Wednesday, August 8, 2012

Morals in Novels


Books that we read as a child have morals right?  Not to do this or act this way.  Since most of us, hopefully, have progressed beyond that basic stage, novels have to spread something different.

I don't know if every book I've read has a message, but most of the good ones want the reader to take something out of the story other than the straight plotline.  Sometimes people get messages out of a story that wasn't even intended.  One cannot forget Hemingway's quote about the Old Man and the Sea "There isn't any symbolism. The sea is the sea. The old man is the old man. The boy is a boy and the fish is a fish. The sharks are sharks, no better, no worse. All the symbolism people say is shit.

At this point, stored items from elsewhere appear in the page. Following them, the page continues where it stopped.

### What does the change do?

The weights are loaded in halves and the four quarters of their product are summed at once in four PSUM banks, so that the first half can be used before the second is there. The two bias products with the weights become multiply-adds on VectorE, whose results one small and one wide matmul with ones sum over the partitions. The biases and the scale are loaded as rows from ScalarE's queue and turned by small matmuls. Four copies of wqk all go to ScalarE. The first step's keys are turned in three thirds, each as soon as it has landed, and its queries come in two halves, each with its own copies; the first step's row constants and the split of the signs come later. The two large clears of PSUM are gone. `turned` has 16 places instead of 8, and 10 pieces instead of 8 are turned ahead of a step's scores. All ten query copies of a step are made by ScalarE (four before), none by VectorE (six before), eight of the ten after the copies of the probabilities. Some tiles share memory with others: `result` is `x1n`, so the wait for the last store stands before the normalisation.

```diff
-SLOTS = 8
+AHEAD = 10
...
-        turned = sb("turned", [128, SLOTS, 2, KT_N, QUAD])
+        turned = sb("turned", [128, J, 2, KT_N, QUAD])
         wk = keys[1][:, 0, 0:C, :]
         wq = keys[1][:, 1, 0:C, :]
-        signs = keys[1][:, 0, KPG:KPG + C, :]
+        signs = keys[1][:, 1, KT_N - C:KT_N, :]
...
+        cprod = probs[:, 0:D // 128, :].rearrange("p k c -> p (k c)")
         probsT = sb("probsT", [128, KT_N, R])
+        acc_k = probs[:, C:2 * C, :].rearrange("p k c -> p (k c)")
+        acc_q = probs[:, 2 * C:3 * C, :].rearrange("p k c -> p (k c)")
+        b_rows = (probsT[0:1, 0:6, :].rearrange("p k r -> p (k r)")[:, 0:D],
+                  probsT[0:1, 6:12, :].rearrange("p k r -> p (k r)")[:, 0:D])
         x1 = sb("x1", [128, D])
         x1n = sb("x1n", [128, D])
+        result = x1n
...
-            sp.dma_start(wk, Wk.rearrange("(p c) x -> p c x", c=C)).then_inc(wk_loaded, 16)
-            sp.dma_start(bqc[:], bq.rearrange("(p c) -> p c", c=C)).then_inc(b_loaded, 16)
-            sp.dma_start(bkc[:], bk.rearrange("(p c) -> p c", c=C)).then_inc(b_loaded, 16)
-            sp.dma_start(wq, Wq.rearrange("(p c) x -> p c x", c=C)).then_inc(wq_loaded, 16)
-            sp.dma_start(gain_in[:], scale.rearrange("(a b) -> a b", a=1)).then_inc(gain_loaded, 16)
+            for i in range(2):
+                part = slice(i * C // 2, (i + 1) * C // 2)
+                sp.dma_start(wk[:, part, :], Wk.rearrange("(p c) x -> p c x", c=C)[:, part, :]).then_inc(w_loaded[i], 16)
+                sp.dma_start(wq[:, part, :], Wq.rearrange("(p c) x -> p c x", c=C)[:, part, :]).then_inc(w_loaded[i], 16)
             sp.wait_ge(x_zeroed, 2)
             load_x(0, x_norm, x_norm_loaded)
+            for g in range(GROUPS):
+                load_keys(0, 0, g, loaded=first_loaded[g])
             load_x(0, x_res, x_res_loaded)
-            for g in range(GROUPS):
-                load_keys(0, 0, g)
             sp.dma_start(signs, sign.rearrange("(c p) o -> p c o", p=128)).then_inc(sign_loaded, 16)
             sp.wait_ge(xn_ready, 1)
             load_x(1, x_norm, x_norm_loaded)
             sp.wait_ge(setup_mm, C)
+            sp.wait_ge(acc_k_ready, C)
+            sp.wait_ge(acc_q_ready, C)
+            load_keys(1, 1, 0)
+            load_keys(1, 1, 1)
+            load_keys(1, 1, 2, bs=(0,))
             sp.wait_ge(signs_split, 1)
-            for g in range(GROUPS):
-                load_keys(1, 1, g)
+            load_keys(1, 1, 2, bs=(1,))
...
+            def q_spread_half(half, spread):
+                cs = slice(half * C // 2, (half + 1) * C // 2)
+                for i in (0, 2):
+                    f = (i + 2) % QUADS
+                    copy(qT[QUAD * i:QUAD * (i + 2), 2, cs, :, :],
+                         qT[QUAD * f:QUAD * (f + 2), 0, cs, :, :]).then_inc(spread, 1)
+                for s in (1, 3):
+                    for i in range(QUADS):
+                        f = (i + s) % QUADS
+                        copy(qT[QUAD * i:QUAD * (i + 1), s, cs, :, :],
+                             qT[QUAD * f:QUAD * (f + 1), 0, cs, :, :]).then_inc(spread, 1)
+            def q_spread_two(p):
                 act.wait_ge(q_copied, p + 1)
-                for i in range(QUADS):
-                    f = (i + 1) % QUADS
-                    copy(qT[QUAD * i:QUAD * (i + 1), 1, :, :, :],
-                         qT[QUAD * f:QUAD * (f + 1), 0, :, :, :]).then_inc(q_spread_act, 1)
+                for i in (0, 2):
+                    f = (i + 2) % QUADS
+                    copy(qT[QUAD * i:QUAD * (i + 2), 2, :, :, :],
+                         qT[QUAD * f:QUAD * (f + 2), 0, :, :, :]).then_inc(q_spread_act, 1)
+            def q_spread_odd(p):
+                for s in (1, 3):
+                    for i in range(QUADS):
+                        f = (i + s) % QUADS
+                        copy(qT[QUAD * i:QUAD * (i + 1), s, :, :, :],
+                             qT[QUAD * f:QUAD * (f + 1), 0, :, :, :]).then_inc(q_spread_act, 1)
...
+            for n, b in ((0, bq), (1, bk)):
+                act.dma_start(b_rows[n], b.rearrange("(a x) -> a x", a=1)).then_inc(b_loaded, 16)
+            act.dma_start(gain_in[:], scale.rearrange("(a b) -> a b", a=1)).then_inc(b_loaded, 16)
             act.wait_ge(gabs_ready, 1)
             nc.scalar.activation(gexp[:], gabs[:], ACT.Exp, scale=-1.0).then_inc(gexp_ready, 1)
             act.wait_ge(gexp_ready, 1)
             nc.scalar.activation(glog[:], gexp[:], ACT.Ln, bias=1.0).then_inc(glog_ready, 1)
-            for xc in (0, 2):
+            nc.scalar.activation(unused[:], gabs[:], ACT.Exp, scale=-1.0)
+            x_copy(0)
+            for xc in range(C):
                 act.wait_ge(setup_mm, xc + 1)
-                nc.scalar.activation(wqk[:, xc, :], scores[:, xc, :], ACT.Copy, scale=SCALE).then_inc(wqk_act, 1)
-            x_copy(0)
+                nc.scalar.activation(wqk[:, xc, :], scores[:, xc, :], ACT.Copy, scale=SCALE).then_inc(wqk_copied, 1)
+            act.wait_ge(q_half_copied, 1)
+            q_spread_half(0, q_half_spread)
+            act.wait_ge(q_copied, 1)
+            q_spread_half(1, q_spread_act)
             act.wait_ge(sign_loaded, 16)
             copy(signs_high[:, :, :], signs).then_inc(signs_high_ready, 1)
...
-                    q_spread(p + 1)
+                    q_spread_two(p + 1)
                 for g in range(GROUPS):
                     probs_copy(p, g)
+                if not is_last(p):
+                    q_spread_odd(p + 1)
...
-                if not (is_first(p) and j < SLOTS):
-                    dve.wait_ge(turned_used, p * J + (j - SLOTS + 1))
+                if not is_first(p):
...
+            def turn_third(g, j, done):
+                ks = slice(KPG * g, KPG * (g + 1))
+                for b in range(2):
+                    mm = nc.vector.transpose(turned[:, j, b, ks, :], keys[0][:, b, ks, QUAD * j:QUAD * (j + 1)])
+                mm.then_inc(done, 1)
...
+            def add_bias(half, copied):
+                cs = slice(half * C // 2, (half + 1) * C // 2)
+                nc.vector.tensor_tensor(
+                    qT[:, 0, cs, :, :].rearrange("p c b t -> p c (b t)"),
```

What goes beyond is what you see beyond when you know"

Maybe a reader can get something out of a novel that wasn’t intended by the author.  So why did I write this post?  Well since Sword Art Online has become an anime, I’ve be looking at forums to see how people are taking in the show. For those of you who don’t know, premise of the show are 10,000 people stuck in a virtual reality world where the only way to get out is beat the 100 levels of the world.  If the person dies in the game, that person dies in real life. 

 Some see the show as an action show, only living for the crazy fight scenes.  Some see the show as a romance show, waiting for the boy and girl love to blossom though a series of expected tropes. 

I can agree that those are important themes of the story, but I got an entirely different message.  When the people in the game realized they were stuck, a general panic ensued.  Away from their normal lives with almost no hope of going back, the gamers went in various mental directions, some staying in town all the time, some grouping together and fighting in groups, and some choosing to go solo. 

The message of the novels in my opinion is people should make the best of what they have.  The main character doesn’t hate on his fate or imagine the world as a fake world he needs to break out of.  He sees the world as the reality he lives in now.  He doesn’t see the time trapped in the game as time lost.  There is a chance of death in the real world as there is in the virtual world, so he doesn’t see the worlds as different. He finds a way to succeed through risk while others choose to play it safe.  On the other hand, he still lives his life and isn’t solely dedicated to escaping the world.  Taking the situation he is faced in and making the best of it is the lesson I got from the novels, and I hope other readers see beyond the fighting and romance to see that too.